We also reapplied NLP-PAC used in SCH stage 2 on the Mayo data (inTable 3), but using Mayo specifications (ie, section, note type) due to the technical operability. It produced 0.973, 0.963, 0.917, and 0.988 for sensitivity, specificity, PPV, and NPV, respectively, which was a little better but very similar to the performance of the original Mayo NLP-PAC (seeTable 3). Since the major adjustment at SCH is assertion (except required adjustment for technical operability), the revised NLP-PAC on the Mayo data was able to produce comparable asthma ascertainment without loss of performance.

There are limitations in this study. Mayo Clinic and SCH cohorts were matched by age, but the date ranges differ by approximately 10 years. There is potentially clinical practice change related to asthma. However, we believe that it would not have much effect on the outcome, because asthma prevalence did not change considerably over a decade (7.3% in 2001 to 8.4% in 2010).⁵¹ The NLP-PAC system we evaluated is an expert system based on information extraction of medical concepts. Other NLP systems using different techniques may not hold the same notions we found. Lastly, this study was conducted on a specific domain, pediatric asthma at 2 institutions.
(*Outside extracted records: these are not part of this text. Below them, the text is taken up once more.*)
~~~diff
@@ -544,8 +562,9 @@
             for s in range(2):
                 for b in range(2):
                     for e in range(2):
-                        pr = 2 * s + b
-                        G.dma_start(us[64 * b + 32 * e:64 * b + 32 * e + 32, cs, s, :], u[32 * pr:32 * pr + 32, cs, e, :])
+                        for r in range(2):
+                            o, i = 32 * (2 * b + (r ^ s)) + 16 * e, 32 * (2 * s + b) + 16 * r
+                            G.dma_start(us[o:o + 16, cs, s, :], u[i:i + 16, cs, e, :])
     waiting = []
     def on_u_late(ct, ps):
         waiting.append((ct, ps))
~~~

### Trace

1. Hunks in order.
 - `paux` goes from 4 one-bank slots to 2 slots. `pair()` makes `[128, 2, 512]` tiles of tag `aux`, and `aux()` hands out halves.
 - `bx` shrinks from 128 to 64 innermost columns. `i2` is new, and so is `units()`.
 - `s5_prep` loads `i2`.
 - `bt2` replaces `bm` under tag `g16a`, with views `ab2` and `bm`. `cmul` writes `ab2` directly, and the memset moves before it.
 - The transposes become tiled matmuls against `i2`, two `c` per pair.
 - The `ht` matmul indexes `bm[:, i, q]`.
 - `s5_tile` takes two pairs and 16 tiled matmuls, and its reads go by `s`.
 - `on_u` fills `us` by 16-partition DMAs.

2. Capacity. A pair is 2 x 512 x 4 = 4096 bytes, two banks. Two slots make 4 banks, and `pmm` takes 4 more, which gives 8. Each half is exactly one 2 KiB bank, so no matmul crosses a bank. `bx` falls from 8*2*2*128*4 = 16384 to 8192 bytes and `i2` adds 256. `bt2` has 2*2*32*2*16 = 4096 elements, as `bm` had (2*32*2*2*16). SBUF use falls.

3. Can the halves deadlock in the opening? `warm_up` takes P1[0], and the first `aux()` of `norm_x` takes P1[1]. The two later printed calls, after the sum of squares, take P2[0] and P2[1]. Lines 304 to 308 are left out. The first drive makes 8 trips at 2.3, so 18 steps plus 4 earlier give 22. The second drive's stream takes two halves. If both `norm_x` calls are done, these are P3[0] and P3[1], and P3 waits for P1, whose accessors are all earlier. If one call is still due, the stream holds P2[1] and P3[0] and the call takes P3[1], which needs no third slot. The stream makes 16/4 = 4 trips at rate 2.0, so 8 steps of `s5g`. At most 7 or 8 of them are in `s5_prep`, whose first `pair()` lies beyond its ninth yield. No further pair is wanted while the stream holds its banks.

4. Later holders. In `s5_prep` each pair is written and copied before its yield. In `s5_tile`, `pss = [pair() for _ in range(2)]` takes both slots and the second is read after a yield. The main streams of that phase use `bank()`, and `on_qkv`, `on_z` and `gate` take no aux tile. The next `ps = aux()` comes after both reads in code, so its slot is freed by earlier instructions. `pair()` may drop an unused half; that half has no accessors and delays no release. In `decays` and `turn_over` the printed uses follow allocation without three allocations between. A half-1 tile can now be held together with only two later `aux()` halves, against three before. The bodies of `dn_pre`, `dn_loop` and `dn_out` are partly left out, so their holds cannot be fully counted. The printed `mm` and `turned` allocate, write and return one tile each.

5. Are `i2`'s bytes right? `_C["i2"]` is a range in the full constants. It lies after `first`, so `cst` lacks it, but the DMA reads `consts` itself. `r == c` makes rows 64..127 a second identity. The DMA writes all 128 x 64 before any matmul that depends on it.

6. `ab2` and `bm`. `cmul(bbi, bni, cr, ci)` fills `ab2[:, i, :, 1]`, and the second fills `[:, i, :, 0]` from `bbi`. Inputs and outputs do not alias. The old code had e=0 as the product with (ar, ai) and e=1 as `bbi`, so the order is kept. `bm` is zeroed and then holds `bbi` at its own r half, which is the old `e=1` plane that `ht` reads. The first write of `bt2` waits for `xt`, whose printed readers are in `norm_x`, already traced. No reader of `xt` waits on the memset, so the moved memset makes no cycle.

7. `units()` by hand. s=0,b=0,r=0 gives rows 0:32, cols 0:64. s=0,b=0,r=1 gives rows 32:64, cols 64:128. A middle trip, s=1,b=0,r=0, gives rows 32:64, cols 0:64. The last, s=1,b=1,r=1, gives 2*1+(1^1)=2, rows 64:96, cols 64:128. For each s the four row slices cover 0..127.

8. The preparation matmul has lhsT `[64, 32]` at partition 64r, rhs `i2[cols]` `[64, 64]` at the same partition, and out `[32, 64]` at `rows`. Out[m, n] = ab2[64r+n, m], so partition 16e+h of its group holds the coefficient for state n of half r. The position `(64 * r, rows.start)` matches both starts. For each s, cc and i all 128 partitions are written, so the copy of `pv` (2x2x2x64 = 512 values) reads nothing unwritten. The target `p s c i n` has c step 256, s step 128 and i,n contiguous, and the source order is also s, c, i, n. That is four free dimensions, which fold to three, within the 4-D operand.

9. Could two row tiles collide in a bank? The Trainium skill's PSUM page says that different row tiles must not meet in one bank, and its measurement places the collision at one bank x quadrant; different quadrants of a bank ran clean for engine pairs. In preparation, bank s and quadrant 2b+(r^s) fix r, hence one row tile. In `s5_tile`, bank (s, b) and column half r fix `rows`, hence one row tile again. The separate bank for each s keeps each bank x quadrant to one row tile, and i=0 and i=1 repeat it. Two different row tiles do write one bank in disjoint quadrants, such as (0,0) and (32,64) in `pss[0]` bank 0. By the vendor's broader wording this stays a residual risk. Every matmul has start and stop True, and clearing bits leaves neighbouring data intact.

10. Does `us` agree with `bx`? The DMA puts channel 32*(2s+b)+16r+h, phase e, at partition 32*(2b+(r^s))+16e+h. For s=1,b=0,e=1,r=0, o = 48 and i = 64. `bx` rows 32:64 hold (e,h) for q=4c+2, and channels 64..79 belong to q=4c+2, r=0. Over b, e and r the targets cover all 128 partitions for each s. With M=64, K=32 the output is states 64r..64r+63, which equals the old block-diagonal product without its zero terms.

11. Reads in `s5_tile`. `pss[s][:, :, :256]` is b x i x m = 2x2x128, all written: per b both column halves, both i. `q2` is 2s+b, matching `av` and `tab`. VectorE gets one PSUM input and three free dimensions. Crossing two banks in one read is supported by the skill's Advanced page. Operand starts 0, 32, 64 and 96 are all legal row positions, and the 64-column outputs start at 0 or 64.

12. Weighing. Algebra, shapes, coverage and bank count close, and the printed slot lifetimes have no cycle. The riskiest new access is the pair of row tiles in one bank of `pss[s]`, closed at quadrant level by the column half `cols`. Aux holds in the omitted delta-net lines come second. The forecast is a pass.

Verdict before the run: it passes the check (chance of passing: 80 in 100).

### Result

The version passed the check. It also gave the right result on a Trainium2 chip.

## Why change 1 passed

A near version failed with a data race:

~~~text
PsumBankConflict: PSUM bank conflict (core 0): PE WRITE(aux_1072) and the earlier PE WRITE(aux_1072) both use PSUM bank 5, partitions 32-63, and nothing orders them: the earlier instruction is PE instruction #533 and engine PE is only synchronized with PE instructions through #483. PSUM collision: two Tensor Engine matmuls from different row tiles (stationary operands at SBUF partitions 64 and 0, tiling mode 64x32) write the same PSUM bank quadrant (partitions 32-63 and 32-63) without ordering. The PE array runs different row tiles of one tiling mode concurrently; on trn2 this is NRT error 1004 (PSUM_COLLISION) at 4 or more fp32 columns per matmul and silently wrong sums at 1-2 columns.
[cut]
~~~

Our findings may not be generalizable to other domains with different patient cohorts at other institutions.

We conducted this study on corpora across institutions using different EMR systems (GE-basedvs Epic). In the future, it would also be interesting to conduct the same study on corpora across institutions using the same EMR system and explore how it differs from the current study in terms of clinical documentation variations and NLP system portability.

CONCLUSION

The different types of clinical documentation variations played different roles in assessing NLP system portability. The NLP system for asthma ascertainment is largely dependent on asthma-related concepts rather than individual word distributions. We believe that concept-wise similarity (ie, semantic similarity) should be emphasized to assess the portability of a knowledge-based NLP system that largely relies on information extraction, such as our NLP-PAC system. The Mayo Clinic and SCH corpora were relatively homogeneous in concepts, which shows good potential for NLP-PAC system portability. However, appropriate adjustments were necessary to deal with the intrinsic corpus heterogeneity, such as process and assertion variations, in order to produce a desirable performance of asthma ascertainment using NLP.

Competing Interests

The authors have no competing interests to declare.

Funding

This work was made possible by National Institute of General Medical Sciences R01GM102282, National Library of Medicine R01LM11934, National Institute of Biomedical Imaging and Bioengineering R01EB19403, National Heart, Lung, and Blood Institute R01HL126667, National Institute of Child Health and Human Development R21Al116839-01, and the T Denny Sanford Pediatric Collaborative Research Fund.

Contributors

SS and HL conceived the study and design. SS and YW acquired the data and implemented the algorithms. SS performed the analysis and drafted the initial manuscript. All authors participated in interpretation of the data and contributed to manuscript revisions.